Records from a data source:
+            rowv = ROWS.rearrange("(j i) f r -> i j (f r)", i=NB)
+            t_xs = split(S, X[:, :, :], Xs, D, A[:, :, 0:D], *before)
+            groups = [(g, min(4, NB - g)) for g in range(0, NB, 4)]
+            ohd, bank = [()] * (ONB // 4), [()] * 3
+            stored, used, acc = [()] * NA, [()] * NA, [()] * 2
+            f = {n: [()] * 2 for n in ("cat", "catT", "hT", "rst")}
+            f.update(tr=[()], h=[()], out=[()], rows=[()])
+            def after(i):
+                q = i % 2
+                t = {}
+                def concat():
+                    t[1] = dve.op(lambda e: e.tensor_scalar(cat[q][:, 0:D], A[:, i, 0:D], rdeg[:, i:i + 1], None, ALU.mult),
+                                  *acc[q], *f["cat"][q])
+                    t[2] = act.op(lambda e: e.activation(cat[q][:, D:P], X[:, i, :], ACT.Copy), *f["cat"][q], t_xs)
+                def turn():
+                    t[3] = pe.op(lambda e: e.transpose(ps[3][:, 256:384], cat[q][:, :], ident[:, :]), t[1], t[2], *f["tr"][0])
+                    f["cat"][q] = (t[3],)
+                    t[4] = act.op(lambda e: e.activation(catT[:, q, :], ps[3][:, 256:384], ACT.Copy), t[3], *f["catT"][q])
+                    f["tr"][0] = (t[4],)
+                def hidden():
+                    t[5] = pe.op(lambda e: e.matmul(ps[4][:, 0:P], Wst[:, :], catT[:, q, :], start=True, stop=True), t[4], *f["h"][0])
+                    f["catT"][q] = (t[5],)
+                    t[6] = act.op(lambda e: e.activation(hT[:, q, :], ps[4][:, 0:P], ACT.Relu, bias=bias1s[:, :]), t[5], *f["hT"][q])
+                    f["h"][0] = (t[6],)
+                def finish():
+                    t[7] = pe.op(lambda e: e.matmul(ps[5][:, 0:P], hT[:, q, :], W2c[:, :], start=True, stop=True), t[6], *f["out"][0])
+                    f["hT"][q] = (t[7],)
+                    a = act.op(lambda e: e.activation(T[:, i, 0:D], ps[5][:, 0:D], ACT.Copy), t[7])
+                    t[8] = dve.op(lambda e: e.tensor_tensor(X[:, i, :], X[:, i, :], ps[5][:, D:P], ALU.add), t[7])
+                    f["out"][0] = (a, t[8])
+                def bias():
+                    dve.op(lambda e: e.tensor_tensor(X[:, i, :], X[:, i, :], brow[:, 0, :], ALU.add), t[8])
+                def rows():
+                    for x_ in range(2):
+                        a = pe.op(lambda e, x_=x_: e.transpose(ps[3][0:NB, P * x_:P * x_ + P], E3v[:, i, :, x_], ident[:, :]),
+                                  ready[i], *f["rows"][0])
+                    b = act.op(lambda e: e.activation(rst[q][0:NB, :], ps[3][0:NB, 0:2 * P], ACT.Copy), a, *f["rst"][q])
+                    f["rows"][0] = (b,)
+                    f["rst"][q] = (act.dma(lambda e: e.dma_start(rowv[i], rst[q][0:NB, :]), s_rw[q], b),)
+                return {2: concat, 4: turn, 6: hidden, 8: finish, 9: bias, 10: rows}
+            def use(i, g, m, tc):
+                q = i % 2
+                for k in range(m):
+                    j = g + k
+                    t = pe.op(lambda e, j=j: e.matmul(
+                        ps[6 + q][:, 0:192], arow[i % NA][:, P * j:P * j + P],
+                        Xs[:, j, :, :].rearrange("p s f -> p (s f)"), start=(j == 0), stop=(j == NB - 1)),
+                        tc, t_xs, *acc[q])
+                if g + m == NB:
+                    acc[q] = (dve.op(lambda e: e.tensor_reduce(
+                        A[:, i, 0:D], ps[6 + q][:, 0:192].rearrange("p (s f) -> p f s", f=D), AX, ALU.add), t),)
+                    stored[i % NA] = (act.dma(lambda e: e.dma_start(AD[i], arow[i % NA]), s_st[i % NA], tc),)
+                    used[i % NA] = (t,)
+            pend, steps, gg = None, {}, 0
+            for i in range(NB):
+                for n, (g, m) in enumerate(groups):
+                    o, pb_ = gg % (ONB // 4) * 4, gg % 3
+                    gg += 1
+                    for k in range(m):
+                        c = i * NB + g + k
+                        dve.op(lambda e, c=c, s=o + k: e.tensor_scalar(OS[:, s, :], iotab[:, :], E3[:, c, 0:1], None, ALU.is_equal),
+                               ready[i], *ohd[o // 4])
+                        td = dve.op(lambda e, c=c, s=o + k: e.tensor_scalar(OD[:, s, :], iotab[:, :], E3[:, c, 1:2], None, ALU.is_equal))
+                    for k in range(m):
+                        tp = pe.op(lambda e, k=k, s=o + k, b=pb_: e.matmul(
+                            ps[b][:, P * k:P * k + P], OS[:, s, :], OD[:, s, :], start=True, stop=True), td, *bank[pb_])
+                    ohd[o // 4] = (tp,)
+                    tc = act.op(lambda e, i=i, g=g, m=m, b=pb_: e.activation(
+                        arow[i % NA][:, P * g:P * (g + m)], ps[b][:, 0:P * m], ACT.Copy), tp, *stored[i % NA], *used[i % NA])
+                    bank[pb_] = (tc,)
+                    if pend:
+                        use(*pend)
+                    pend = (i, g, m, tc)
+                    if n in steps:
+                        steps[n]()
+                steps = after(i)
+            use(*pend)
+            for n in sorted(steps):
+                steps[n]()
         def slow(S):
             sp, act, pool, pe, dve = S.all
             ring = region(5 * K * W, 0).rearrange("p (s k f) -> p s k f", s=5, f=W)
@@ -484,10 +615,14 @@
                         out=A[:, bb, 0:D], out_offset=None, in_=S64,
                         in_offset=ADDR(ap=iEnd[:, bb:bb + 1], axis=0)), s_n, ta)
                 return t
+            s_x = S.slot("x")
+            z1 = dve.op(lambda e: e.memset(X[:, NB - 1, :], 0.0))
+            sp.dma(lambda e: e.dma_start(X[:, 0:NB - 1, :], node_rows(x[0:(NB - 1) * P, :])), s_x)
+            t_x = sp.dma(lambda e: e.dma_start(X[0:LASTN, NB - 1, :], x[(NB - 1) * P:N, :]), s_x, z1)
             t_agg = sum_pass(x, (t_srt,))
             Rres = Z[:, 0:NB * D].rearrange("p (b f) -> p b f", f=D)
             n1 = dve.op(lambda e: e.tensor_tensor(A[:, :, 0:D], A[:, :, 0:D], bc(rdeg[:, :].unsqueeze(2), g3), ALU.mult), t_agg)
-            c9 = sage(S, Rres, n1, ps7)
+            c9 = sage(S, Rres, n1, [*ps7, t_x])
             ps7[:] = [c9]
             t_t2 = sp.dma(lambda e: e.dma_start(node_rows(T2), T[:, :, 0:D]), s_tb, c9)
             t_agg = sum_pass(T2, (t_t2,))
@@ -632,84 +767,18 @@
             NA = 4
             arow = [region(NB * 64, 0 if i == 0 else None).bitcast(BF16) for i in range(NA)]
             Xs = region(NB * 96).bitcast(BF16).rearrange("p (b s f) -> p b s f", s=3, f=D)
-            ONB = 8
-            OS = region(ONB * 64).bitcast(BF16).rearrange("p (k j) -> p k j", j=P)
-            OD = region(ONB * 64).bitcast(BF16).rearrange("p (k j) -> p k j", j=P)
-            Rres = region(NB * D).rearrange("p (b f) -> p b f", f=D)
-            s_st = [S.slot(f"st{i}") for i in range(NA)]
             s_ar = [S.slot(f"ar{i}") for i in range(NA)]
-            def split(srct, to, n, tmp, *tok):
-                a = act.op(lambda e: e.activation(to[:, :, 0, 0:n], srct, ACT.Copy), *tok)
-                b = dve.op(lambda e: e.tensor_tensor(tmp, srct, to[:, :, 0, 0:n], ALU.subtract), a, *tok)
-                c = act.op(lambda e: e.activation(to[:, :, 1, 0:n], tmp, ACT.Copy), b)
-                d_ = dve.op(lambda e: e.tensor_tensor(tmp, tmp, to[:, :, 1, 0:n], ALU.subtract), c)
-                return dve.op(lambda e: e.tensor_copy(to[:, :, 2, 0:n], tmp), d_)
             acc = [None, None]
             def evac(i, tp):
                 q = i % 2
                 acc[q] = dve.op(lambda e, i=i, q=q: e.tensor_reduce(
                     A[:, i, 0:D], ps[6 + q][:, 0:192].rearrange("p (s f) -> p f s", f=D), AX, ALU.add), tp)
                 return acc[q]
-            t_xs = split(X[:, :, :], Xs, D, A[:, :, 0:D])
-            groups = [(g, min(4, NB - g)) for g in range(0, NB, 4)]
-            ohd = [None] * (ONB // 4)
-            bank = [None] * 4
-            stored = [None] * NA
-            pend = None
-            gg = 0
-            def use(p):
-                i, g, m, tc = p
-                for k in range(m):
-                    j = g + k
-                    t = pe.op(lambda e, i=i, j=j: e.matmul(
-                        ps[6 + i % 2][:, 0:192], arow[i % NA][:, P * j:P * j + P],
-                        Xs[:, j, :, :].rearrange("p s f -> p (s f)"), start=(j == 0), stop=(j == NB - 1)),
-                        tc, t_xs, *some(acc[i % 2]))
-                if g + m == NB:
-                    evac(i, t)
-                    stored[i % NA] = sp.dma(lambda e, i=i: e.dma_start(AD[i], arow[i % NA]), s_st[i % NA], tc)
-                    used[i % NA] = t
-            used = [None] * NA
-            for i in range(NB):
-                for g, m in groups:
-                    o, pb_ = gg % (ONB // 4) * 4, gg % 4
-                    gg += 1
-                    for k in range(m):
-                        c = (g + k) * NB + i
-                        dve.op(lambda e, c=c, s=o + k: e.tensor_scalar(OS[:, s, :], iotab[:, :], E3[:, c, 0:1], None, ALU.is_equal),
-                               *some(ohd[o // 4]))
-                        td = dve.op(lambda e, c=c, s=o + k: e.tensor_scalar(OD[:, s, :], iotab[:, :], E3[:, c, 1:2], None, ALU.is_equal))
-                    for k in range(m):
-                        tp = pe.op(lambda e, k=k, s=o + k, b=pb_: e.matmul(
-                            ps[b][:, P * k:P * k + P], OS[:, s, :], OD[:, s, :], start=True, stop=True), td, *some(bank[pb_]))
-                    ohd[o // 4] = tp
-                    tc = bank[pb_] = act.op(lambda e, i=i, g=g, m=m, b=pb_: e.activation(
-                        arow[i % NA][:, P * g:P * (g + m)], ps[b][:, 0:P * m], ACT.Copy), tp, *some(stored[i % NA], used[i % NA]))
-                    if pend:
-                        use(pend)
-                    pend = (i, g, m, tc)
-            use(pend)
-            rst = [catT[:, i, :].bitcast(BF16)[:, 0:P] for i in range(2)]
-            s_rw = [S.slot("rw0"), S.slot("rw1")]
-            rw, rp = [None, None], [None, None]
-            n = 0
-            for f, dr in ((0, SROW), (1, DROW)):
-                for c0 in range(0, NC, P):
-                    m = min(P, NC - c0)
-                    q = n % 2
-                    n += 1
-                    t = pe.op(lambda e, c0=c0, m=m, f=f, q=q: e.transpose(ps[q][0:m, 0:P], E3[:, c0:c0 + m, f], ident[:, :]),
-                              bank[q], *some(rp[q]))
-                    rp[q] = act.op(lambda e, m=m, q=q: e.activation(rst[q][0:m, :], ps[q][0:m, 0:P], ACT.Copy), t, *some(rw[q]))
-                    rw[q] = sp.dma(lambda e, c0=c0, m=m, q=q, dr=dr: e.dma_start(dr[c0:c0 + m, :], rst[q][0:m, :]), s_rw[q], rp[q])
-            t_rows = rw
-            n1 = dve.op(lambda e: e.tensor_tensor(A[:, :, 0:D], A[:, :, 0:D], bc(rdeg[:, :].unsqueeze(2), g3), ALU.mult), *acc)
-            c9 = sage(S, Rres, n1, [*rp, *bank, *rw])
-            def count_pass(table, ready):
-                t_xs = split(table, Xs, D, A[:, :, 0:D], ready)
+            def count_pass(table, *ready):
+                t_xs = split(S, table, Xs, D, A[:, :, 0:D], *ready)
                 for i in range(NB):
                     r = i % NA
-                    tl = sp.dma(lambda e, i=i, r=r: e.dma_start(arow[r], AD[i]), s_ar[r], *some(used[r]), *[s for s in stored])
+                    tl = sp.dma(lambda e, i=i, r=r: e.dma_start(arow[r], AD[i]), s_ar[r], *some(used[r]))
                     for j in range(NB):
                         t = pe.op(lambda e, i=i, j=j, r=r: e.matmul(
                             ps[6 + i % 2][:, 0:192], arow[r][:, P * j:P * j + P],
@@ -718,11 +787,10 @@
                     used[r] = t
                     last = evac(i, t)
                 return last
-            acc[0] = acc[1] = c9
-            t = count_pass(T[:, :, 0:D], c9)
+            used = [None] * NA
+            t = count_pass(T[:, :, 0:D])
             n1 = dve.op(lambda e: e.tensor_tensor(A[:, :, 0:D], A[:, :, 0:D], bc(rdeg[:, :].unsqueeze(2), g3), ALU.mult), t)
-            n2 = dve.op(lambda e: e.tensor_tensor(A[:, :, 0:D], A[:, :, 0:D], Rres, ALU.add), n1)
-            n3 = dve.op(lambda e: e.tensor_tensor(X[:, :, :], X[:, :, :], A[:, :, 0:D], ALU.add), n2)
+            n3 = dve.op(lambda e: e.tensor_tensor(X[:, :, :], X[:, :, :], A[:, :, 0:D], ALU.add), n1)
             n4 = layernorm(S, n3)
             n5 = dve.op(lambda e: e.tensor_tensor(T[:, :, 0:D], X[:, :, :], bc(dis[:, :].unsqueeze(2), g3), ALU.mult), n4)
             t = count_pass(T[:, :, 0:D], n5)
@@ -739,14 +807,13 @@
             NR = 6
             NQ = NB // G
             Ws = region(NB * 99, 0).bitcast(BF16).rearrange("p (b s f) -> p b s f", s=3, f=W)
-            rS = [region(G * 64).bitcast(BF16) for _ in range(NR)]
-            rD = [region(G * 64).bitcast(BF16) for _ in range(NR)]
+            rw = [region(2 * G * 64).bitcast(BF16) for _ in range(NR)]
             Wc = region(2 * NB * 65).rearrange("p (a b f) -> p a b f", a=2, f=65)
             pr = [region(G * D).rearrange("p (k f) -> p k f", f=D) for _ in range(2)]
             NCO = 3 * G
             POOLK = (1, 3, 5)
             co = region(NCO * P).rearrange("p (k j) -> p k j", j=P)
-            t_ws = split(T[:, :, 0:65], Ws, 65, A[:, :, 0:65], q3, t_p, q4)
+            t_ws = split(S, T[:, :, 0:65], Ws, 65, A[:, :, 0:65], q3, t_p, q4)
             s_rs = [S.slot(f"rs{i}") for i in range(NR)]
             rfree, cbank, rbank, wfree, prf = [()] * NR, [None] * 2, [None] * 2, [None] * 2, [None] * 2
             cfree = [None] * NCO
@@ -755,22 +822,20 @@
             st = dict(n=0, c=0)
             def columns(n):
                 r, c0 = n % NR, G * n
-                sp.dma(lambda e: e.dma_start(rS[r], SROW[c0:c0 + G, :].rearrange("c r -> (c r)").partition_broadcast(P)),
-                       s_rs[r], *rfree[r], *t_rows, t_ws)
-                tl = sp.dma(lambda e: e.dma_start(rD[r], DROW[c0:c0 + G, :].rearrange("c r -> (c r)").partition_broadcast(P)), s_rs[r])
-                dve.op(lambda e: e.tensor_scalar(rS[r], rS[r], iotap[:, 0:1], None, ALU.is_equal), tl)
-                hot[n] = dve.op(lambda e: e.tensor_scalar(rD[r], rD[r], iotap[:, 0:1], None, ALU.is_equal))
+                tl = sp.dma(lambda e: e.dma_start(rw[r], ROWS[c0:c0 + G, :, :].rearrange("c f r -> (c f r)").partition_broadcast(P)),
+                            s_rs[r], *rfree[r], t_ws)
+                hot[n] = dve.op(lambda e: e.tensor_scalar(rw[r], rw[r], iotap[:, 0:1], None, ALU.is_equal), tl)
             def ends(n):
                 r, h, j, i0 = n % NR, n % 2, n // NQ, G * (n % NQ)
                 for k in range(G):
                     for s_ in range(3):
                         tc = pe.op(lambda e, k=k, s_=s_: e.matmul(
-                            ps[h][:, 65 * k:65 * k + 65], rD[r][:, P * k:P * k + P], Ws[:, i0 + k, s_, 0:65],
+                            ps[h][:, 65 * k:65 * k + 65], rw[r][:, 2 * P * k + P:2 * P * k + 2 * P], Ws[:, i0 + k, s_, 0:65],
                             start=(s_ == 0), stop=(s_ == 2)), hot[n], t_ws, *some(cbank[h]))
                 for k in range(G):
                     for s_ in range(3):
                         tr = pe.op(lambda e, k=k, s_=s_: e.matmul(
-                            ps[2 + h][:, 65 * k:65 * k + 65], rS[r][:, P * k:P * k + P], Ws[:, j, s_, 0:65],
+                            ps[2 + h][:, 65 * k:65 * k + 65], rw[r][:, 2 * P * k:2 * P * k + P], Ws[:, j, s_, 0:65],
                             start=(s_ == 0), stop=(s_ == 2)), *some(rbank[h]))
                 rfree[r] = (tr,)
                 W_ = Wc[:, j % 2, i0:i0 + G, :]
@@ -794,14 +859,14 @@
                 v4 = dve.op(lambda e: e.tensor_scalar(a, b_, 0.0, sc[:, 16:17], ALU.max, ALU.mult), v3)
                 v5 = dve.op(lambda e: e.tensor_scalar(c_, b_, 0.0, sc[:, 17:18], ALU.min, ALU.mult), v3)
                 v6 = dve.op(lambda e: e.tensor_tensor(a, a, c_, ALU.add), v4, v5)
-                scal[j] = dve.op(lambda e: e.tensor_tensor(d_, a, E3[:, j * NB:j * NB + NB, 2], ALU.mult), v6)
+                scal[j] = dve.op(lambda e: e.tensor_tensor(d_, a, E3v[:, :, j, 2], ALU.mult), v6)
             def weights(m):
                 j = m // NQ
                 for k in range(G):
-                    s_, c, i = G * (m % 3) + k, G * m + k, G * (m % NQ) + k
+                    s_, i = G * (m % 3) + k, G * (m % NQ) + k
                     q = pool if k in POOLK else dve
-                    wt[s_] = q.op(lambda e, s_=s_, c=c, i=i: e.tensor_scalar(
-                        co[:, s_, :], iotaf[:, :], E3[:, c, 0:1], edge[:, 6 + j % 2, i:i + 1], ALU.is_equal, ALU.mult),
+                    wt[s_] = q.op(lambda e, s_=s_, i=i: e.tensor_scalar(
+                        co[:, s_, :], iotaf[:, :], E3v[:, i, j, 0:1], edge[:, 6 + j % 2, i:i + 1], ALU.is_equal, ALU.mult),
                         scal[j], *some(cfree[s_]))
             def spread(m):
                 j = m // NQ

_What this task involves_
Each line in the data that holds the string "steps" needs to be copied.

_Reply_
+            pend, steps, gg = None, {}, 0
+                    if n in steps:
+                        steps[n]()
+                steps = after(i)
+            for n in sorted(steps):
+                steps[n]()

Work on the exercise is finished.